%%

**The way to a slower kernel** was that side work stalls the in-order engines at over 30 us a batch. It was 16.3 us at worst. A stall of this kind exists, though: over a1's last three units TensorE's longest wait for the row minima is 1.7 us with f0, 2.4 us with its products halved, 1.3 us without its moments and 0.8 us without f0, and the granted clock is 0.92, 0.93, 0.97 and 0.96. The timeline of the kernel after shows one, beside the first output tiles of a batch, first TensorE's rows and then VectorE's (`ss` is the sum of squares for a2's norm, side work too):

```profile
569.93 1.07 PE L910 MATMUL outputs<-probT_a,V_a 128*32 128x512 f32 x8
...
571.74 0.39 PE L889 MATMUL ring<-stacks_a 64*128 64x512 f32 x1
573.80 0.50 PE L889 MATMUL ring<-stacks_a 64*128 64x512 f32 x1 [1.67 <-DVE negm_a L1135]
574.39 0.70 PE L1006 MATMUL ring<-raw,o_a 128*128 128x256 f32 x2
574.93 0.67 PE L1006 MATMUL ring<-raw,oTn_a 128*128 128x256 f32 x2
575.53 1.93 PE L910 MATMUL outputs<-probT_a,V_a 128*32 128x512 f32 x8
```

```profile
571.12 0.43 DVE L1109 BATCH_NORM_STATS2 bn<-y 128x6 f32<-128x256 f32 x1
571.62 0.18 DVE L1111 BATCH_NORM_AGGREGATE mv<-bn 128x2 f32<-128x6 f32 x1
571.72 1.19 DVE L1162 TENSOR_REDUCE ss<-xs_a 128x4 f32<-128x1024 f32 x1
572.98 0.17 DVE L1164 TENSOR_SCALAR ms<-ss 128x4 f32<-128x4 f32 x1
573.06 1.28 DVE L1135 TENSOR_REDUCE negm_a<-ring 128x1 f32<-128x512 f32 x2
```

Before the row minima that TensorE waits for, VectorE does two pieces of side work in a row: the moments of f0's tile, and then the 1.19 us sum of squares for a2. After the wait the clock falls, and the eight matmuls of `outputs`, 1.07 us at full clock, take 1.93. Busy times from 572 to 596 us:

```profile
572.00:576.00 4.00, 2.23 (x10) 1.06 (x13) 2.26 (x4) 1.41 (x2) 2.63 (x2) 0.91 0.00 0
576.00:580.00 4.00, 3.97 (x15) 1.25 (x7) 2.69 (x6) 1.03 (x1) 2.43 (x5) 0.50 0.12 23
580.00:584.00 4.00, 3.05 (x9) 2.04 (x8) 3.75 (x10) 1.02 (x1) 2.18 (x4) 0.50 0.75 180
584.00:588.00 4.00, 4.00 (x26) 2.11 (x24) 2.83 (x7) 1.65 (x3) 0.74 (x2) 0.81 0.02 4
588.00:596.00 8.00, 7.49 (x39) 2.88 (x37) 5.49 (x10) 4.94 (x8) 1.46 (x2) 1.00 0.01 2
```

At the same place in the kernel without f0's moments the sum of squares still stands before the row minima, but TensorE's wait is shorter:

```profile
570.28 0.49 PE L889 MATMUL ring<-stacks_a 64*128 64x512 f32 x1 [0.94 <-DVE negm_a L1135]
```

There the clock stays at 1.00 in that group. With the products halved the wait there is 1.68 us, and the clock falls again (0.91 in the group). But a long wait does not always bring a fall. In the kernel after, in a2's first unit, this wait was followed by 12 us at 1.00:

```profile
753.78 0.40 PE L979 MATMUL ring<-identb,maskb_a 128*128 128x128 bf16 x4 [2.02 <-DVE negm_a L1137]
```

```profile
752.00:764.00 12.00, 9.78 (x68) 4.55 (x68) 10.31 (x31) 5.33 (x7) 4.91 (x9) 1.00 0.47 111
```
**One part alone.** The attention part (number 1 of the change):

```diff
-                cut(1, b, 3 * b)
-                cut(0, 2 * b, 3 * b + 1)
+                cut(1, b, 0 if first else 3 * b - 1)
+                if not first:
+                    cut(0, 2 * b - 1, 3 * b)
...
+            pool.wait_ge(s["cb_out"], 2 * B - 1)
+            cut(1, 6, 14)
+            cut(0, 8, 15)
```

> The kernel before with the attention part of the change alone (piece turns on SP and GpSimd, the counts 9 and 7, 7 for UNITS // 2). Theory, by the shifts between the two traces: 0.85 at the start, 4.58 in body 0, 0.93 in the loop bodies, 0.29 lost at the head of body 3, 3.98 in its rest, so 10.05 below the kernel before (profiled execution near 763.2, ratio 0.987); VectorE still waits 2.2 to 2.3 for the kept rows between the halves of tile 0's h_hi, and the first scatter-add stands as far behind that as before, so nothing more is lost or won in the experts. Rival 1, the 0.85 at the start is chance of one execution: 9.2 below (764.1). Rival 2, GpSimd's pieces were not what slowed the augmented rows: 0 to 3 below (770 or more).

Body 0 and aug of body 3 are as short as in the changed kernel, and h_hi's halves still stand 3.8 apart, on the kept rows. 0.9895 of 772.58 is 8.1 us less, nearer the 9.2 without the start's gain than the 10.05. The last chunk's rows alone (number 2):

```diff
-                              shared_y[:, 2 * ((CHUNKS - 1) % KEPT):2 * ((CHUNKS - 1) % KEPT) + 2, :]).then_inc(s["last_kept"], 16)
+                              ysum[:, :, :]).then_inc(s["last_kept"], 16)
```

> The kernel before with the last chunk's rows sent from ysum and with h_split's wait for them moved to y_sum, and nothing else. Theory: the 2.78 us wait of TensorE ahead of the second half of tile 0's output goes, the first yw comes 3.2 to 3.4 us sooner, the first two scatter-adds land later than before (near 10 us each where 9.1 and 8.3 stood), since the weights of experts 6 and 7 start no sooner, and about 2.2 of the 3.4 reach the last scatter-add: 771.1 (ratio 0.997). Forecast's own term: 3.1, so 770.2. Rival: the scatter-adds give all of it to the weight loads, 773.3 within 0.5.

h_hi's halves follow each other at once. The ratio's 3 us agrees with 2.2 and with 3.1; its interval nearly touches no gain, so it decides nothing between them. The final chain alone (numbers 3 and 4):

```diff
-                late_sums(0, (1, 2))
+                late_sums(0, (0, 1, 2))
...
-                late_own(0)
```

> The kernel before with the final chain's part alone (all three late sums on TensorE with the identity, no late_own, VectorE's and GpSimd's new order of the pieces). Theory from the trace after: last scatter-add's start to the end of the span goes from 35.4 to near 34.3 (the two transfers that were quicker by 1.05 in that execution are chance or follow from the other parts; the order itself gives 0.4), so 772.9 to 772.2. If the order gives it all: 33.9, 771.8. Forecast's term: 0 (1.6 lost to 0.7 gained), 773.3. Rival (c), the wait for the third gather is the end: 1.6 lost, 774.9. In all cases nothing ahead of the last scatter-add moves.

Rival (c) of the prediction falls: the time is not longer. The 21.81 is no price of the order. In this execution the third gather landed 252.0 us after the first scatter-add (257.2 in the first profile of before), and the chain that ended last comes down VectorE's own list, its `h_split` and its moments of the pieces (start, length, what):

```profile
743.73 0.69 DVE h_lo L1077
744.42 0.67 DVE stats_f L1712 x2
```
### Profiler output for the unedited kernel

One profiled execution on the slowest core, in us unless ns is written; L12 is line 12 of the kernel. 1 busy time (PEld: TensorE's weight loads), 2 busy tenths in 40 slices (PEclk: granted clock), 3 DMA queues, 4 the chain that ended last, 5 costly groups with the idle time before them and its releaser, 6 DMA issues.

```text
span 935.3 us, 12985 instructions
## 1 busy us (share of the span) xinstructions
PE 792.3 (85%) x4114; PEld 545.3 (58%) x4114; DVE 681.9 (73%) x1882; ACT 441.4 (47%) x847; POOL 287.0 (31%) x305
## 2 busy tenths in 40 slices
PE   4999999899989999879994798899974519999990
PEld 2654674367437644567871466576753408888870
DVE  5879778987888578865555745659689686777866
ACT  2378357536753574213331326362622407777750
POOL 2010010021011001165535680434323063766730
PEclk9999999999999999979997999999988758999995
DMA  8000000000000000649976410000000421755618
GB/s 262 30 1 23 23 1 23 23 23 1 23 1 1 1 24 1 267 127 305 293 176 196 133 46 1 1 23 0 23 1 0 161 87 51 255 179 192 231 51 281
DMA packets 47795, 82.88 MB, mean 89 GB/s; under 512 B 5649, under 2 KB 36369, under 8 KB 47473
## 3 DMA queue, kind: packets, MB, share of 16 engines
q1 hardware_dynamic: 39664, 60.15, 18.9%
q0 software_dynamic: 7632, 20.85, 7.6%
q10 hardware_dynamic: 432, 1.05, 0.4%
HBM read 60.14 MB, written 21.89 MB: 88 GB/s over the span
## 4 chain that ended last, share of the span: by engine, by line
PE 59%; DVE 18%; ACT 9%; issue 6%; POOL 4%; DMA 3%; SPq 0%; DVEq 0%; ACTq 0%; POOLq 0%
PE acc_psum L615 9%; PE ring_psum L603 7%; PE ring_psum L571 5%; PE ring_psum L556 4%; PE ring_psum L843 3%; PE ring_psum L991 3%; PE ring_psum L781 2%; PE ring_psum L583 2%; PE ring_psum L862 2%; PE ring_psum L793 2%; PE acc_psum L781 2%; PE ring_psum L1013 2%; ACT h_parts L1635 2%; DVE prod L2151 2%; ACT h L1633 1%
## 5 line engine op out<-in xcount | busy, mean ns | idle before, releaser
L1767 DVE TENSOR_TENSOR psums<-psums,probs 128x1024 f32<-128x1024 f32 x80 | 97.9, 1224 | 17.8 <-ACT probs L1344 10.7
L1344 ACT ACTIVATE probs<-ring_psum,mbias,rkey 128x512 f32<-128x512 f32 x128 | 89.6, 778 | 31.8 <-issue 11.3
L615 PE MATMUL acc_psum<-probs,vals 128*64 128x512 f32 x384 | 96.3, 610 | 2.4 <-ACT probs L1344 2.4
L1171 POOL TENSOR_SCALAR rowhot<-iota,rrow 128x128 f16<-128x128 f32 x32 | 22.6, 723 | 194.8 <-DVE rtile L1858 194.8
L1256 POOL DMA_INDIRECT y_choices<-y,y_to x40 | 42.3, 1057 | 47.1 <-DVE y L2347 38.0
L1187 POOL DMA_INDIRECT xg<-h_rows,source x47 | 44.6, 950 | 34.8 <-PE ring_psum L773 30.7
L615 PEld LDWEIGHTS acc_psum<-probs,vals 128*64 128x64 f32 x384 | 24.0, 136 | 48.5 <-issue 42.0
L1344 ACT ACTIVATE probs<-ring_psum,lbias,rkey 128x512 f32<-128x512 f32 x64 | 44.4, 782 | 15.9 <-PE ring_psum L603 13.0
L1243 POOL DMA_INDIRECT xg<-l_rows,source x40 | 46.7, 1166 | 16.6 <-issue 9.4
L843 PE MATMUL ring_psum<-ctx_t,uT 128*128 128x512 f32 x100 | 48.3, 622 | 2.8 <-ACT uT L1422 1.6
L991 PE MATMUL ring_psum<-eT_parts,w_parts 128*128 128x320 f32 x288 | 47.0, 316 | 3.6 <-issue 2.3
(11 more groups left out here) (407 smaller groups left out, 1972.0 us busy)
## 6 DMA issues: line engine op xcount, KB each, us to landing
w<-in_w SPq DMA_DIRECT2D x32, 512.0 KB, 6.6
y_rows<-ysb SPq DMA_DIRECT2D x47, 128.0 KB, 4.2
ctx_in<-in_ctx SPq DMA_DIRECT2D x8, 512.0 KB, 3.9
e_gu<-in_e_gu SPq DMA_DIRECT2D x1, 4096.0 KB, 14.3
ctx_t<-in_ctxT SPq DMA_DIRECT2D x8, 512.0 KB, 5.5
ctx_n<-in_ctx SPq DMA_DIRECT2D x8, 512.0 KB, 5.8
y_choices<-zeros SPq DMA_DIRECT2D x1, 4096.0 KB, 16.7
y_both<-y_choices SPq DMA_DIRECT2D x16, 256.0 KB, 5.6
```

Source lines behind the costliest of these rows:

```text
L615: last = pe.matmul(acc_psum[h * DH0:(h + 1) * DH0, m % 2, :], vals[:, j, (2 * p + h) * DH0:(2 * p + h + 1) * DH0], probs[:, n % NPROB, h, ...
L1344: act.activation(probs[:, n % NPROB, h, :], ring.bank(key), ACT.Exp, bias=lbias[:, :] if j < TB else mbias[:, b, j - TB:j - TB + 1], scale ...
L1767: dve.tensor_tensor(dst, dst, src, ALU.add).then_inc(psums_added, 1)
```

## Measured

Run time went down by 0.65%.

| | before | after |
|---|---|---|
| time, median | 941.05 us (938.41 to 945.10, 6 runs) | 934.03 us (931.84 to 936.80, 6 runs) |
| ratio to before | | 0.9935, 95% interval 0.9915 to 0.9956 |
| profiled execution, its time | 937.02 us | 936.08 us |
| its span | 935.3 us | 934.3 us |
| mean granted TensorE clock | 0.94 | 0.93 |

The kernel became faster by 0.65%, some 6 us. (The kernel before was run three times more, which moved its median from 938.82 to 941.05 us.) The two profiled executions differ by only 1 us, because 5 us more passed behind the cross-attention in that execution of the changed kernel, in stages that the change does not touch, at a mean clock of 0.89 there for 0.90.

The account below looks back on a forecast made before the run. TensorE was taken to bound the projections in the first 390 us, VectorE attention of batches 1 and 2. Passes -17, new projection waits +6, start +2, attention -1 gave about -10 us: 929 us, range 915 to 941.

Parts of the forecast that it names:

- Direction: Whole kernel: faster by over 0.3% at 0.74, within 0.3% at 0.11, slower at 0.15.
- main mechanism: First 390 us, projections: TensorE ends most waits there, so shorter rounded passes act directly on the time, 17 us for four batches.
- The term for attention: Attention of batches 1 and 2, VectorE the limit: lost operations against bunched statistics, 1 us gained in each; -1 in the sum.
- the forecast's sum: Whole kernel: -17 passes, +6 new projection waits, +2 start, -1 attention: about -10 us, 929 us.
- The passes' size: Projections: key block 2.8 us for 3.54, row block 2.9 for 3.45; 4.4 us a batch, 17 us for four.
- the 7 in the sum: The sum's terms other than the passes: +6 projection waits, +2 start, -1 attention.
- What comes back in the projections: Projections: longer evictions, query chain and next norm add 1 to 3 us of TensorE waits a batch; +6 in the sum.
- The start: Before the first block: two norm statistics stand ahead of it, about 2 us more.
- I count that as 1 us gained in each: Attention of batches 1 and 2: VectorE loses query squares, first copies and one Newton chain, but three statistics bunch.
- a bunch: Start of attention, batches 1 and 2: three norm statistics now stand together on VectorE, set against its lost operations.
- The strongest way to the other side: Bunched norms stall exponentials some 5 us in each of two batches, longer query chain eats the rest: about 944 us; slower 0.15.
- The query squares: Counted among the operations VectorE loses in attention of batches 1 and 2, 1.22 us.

%%

(What the exercise asks)
The lines to copy are those in the listing that contain the word "Whole".

(Your response)
- Direction: Whole kernel: faster by over 0.3% at 0.74, within 0.3% at 0.11, slower at 0.15.
- the forecast's sum: Whole kernel: -17 passes, +6 new projection waits, +2 start, -1 attention: about -10 us, 929 us.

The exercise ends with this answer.